Assignment =>
The lines below that include the word "partitions" are to be reported.

Data provided =>
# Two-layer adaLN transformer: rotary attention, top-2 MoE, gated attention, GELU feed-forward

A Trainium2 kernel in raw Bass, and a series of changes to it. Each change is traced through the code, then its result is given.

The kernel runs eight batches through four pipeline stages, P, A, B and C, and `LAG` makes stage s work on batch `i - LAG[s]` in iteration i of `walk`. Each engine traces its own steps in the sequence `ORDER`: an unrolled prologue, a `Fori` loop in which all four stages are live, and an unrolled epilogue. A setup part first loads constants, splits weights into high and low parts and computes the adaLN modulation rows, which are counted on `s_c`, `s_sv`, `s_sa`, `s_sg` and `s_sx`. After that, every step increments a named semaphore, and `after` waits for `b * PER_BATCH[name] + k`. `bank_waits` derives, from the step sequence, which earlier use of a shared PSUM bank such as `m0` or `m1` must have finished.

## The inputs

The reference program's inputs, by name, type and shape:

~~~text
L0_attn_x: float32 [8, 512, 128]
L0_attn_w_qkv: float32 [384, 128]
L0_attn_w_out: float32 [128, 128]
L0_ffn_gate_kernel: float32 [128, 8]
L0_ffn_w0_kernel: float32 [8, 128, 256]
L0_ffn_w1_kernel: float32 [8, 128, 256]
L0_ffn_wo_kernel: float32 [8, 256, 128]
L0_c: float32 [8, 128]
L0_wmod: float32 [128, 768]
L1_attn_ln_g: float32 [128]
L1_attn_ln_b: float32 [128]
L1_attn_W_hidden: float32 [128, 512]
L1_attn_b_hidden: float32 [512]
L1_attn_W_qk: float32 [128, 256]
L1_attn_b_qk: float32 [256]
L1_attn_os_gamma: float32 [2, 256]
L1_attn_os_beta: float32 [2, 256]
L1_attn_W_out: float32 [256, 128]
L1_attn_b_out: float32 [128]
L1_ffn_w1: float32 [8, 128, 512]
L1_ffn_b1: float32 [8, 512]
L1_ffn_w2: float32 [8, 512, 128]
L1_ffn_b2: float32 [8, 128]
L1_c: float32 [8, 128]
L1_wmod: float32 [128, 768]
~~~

--

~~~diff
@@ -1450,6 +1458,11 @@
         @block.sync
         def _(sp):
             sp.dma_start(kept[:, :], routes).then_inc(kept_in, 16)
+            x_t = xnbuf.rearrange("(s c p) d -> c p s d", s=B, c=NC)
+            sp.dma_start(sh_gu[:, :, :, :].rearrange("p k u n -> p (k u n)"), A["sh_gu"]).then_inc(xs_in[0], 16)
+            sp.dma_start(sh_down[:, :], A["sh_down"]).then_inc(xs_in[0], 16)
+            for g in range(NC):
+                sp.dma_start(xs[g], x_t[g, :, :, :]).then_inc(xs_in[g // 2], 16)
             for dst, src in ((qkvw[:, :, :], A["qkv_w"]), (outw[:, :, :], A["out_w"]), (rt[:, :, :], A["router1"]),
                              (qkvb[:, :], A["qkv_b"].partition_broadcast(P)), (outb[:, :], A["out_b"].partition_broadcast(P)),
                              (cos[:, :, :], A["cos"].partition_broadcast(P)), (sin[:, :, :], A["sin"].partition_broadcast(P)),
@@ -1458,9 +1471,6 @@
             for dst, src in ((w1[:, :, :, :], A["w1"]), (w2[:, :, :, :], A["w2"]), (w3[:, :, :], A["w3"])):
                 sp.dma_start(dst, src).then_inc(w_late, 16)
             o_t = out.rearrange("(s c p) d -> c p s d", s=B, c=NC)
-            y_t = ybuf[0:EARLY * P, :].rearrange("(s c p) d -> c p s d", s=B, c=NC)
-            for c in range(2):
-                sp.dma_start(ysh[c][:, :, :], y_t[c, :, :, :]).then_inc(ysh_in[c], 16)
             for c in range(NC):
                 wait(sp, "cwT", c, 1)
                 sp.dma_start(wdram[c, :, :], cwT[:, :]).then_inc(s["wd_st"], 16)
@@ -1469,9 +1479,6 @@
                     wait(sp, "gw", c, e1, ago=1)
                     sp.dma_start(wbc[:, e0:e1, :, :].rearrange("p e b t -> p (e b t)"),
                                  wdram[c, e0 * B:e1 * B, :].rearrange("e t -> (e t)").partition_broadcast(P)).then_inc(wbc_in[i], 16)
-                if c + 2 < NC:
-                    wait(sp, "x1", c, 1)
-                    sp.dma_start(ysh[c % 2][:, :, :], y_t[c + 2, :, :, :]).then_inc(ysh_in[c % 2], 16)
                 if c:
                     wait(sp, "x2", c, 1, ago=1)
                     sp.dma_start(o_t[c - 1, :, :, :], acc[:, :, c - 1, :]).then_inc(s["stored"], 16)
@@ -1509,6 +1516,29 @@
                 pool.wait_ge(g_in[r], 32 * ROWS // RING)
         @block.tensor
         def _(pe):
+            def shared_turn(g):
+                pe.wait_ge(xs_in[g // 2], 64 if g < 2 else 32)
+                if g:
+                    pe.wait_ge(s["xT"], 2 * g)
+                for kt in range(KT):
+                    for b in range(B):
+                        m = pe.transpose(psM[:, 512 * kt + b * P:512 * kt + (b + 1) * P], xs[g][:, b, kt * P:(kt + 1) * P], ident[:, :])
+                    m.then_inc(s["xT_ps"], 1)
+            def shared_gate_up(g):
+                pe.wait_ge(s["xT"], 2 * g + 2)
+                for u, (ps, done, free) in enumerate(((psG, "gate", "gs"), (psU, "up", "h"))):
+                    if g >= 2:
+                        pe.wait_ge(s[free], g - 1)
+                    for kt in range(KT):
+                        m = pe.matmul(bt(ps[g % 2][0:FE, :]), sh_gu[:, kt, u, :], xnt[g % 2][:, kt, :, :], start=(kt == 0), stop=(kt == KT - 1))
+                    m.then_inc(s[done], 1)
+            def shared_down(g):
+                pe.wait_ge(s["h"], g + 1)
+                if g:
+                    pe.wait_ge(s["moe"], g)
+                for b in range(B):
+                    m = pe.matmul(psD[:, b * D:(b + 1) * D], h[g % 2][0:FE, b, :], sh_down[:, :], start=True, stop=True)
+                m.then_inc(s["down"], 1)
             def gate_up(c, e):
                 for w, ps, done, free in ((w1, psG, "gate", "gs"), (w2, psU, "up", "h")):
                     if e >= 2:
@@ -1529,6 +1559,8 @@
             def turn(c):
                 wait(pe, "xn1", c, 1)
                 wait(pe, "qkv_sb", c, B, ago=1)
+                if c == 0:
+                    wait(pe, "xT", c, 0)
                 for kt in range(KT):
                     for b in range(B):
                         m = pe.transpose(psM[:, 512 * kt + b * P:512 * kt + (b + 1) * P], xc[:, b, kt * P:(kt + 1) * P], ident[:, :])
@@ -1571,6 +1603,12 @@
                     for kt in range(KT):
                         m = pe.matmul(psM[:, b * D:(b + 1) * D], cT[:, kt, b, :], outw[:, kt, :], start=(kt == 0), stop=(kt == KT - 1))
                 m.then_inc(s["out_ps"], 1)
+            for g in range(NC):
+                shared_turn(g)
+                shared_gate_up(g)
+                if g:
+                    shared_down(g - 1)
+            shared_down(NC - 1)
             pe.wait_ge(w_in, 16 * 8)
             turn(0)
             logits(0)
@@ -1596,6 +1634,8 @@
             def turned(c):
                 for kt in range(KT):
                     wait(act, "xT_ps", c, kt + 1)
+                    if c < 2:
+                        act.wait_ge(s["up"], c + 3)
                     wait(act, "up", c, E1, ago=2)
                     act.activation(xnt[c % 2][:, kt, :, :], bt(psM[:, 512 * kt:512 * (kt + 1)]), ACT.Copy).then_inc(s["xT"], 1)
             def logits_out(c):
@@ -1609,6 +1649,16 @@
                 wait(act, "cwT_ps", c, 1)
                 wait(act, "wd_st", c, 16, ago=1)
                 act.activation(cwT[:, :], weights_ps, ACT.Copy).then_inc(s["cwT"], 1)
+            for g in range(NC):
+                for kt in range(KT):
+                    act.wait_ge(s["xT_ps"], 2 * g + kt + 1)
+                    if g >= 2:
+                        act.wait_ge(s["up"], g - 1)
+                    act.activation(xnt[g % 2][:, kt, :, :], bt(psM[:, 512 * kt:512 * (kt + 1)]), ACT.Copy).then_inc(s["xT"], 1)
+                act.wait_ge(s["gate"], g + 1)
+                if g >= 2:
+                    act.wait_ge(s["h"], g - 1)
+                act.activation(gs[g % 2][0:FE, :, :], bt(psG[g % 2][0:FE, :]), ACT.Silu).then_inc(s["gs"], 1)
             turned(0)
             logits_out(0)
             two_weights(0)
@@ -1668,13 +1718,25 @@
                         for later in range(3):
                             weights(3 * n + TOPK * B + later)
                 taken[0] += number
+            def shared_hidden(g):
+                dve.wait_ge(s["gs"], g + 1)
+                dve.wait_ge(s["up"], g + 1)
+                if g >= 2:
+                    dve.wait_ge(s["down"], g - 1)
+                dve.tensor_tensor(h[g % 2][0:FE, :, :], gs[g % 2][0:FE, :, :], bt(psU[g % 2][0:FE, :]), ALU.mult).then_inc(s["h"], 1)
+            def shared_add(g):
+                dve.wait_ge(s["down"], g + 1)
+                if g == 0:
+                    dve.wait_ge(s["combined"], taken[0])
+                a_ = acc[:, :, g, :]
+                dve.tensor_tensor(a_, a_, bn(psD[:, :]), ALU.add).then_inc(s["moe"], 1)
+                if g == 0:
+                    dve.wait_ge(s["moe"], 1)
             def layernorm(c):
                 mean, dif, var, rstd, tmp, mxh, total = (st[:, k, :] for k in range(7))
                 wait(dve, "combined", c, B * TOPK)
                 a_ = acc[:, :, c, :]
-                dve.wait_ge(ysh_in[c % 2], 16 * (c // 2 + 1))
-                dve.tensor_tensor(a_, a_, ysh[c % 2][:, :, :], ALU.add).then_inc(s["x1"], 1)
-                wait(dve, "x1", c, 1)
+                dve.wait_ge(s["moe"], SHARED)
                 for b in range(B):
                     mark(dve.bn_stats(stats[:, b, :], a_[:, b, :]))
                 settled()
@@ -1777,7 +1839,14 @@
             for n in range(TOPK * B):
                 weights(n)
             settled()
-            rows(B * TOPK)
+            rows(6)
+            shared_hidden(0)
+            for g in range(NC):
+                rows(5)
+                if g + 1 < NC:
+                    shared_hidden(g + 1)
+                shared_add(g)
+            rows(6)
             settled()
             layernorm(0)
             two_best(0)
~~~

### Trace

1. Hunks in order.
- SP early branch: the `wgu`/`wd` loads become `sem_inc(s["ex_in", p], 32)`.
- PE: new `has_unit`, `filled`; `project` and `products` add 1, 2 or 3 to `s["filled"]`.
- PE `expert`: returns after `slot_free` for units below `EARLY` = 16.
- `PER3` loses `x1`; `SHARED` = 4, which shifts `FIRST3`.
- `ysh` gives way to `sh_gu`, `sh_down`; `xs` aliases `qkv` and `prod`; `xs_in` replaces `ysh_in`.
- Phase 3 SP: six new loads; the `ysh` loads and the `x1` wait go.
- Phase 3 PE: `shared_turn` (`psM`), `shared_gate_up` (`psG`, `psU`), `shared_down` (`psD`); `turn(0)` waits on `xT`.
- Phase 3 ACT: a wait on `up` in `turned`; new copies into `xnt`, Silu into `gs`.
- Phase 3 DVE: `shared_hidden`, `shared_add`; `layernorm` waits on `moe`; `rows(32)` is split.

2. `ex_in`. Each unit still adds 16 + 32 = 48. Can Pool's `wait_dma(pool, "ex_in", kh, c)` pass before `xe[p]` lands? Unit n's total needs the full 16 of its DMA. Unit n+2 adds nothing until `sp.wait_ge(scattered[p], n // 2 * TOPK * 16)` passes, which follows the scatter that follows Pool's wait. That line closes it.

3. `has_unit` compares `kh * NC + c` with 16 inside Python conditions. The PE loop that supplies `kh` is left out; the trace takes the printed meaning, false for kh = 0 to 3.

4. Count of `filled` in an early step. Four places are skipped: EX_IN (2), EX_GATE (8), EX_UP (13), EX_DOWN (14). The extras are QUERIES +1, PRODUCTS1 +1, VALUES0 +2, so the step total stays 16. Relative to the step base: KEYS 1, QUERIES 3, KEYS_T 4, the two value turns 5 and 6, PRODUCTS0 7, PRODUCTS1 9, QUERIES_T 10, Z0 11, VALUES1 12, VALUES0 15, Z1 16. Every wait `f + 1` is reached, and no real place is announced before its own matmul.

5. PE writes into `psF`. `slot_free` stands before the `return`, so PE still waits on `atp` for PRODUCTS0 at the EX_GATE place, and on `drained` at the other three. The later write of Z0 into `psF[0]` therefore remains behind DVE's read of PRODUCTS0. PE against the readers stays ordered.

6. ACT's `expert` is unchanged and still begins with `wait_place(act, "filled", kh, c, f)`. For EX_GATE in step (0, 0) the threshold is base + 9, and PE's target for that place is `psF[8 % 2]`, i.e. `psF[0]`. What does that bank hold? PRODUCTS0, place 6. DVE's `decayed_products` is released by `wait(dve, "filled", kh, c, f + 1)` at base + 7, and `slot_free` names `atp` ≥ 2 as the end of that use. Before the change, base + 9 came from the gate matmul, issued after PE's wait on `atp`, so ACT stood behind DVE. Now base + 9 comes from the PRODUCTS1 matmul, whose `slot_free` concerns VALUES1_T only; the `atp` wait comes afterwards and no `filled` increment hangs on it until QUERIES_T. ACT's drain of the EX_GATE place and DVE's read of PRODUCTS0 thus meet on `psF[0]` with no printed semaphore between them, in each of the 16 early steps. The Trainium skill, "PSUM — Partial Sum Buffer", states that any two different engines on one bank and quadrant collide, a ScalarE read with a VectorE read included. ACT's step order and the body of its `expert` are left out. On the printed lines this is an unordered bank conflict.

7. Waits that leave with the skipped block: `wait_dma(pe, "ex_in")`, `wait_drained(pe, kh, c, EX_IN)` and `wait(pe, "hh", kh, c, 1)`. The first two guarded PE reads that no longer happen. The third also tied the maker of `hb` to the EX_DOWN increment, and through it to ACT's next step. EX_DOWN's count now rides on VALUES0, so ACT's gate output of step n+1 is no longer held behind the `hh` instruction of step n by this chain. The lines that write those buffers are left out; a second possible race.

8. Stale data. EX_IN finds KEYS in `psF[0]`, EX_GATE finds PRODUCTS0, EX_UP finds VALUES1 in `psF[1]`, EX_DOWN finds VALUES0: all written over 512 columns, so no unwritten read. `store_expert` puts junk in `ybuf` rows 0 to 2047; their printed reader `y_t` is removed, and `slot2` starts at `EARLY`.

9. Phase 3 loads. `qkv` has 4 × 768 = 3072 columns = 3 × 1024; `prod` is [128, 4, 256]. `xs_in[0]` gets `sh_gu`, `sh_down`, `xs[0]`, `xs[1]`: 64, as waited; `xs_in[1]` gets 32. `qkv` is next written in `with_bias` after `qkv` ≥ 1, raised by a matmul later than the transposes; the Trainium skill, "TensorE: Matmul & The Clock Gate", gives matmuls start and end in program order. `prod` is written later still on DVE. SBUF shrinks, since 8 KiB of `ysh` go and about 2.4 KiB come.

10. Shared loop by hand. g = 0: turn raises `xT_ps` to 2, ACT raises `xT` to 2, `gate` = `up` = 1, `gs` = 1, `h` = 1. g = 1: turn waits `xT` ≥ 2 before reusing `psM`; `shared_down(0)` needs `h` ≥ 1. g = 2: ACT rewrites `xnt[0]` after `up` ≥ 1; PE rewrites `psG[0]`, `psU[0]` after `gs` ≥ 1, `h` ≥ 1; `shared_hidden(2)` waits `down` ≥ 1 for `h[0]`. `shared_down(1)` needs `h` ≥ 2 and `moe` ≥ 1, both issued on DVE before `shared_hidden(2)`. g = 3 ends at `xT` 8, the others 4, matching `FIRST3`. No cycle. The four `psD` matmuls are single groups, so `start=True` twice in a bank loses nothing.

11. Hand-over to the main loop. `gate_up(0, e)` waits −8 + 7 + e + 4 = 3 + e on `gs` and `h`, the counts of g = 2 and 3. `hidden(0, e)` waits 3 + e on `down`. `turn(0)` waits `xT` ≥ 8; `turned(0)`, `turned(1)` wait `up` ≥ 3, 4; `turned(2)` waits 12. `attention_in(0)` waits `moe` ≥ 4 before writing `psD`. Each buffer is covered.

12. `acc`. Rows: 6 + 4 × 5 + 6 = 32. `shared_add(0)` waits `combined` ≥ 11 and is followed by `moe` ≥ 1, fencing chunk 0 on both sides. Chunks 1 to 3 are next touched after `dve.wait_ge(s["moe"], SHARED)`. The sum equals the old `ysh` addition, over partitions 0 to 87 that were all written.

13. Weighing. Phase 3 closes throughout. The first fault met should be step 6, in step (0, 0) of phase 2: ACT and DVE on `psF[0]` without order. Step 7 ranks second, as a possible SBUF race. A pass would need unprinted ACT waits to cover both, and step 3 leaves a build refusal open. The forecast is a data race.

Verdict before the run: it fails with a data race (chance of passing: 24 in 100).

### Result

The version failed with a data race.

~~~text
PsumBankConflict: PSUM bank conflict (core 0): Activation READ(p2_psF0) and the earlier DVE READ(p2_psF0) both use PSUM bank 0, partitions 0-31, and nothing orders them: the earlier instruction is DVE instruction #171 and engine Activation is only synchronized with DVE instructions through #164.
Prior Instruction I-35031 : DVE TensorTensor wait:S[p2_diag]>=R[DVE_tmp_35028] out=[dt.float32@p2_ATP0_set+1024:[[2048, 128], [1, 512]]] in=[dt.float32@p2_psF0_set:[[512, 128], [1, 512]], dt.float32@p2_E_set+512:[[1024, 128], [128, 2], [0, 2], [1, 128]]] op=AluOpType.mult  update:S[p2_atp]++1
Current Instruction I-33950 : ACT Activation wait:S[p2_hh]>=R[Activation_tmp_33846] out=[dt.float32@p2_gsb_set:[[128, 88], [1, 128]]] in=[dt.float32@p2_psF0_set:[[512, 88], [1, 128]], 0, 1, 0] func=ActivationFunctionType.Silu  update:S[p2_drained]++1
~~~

Output of the task =>
12. `acc`. Rows: 6 + 4 × 5 + 6 = 32. `shared_add(0)` waits `combined` ≥ 11 and is followed by `moe` ≥ 1, fencing chunk 0 on both sides. Chunks 1 to 3 are next touched after `dve.wait_ge(s["moe"], SHARED)`. The sum equals the old `ysh` addition, over partitions 0 to 87 that were all written.
PsumBankConflict: PSUM bank conflict (core 0): Activation READ(p2_psF0) and the earlier DVE READ(p2_psF0) both use PSUM bank 0, partitions 0-31, and nothing orders them: the earlier instruction is DVE instruction #171 and engine Activation is only synchronized with DVE instructions through #164.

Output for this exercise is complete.